§ What to produce: Reproduce each line of the entries that carries "lines".

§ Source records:
━━━━━━━━━━━━━━━━━━━━

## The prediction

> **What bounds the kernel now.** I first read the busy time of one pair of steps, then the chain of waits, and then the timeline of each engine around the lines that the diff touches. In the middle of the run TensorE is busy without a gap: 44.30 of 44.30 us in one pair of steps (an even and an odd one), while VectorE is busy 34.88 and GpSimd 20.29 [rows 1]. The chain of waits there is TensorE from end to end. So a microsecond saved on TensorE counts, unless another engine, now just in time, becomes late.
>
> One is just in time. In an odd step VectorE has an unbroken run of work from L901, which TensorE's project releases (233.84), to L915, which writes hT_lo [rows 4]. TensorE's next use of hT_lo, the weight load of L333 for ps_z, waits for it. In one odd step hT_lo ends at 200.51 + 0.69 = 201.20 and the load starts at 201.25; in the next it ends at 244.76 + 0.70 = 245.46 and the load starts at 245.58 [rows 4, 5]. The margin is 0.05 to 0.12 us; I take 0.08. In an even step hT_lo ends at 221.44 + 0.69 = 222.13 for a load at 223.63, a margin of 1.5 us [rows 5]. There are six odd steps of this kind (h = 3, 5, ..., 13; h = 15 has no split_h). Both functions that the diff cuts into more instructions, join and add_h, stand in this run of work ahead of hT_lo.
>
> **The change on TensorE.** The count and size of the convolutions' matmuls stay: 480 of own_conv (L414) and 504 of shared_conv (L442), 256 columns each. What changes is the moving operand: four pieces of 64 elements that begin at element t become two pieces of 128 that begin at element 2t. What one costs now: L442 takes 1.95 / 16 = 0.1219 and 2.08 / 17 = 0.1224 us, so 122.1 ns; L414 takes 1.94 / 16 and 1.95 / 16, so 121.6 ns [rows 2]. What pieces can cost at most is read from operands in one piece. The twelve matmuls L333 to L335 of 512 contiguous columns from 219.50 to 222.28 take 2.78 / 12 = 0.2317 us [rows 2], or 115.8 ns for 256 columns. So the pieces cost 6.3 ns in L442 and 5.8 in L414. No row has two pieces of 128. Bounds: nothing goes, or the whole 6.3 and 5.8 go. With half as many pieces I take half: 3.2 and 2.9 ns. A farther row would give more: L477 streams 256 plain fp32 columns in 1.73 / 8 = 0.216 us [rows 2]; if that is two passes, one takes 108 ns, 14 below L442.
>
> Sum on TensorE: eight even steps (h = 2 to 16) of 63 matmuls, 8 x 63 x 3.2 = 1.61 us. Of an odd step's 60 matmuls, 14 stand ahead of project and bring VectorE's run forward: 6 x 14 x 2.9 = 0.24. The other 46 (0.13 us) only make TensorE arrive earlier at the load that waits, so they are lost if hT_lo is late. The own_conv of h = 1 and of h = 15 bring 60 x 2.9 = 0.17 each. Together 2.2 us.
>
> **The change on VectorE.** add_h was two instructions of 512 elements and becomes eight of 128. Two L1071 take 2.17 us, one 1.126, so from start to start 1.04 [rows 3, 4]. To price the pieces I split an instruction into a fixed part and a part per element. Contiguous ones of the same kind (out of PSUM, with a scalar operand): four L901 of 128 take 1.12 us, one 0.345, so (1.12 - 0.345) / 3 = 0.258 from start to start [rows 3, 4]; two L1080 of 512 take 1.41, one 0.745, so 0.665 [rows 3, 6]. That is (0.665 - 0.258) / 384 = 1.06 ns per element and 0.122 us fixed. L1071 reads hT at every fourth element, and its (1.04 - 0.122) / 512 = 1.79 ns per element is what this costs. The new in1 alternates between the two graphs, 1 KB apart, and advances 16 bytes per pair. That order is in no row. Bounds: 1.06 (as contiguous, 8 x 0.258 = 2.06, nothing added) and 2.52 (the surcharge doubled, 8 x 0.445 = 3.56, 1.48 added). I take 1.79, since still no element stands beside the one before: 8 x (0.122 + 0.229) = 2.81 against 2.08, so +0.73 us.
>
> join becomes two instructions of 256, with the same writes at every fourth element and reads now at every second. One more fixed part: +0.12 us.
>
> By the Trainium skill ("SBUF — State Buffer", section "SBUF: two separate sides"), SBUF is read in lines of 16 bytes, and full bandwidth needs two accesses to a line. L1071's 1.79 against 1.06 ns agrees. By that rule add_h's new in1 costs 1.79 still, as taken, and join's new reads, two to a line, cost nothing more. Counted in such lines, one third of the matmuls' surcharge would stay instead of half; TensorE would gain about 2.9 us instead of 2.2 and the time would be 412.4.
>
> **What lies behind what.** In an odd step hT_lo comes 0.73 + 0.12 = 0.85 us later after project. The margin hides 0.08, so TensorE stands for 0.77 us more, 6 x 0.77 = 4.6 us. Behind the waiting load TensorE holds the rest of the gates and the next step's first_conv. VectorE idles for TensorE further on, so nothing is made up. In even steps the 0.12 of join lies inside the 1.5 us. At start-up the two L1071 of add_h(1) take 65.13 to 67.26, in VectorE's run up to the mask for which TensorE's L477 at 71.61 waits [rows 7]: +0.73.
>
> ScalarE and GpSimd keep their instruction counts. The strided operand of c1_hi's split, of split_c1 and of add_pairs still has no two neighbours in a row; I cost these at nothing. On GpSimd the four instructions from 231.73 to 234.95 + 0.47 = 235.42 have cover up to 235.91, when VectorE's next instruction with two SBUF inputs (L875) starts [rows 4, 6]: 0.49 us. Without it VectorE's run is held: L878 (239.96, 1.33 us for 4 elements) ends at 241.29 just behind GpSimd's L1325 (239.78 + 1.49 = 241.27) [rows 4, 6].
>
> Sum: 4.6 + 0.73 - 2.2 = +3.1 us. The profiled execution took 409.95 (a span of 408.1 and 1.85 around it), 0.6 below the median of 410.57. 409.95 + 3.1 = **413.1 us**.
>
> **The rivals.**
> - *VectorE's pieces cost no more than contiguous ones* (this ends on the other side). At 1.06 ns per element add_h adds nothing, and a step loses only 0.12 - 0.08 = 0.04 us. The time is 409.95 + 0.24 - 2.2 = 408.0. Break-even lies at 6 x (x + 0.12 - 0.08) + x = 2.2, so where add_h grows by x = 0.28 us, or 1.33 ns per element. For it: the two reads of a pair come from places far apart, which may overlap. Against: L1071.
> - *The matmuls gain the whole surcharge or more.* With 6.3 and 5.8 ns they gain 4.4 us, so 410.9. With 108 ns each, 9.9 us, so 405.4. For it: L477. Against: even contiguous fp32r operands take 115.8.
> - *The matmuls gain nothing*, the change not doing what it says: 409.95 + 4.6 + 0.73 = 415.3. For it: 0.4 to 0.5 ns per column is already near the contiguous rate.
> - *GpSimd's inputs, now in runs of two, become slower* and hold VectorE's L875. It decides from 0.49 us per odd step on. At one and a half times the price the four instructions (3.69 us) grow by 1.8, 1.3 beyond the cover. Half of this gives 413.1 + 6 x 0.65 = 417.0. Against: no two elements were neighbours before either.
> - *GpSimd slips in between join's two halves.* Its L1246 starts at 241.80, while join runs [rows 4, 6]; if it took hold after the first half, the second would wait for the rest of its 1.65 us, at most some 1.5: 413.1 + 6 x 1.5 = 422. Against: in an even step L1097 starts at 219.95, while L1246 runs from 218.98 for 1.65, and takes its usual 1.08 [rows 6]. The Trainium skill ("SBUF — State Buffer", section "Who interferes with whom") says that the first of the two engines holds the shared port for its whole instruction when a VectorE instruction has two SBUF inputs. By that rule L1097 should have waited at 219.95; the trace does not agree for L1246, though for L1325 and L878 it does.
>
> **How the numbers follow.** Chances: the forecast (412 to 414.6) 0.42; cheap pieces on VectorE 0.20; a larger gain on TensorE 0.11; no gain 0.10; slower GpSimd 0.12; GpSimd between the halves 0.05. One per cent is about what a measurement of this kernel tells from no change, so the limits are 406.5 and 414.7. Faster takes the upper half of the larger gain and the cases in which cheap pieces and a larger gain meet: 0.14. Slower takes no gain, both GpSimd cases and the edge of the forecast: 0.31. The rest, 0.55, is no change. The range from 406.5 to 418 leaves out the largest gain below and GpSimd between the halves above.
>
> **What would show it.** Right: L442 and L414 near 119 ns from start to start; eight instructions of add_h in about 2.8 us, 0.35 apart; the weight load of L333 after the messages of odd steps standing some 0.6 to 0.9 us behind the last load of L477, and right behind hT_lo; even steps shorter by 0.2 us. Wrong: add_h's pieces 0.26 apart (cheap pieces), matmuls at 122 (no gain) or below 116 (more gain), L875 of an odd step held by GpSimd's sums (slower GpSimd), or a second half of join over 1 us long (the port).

━━━━━━━━━━━━━━━━━━━━

§ Expected output:
> **What bounds the kernel now.** I first read the busy time of one pair of steps, then the chain of waits, and then the timeline of each engine around the lines that the diff touches. In the middle of the run TensorE is busy without a gap: 44.30 of 44.30 us in one pair of steps (an even and an odd one), while VectorE is busy 34.88 and GpSimd 20.29 [rows 1]. The chain of waits there is TensorE from end to end. So a microsecond saved on TensorE counts, unless another engine, now just in time, becomes late.
> By the Trainium skill ("SBUF — State Buffer", section "SBUF: two separate sides"), SBUF is read in lines of 16 bytes, and full bandwidth needs two accesses to a line. L1071's 1.79 against 1.06 ns agrees. By that rule add_h's new in1 costs 1.79 still, as taken, and join's new reads, two to a line, cost nothing more. Counted in such lines, one third of the matmuls' surcharge would stay instead of half; TensorE would gain about 2.9 us instead of 2.2 and the time would be 412.4.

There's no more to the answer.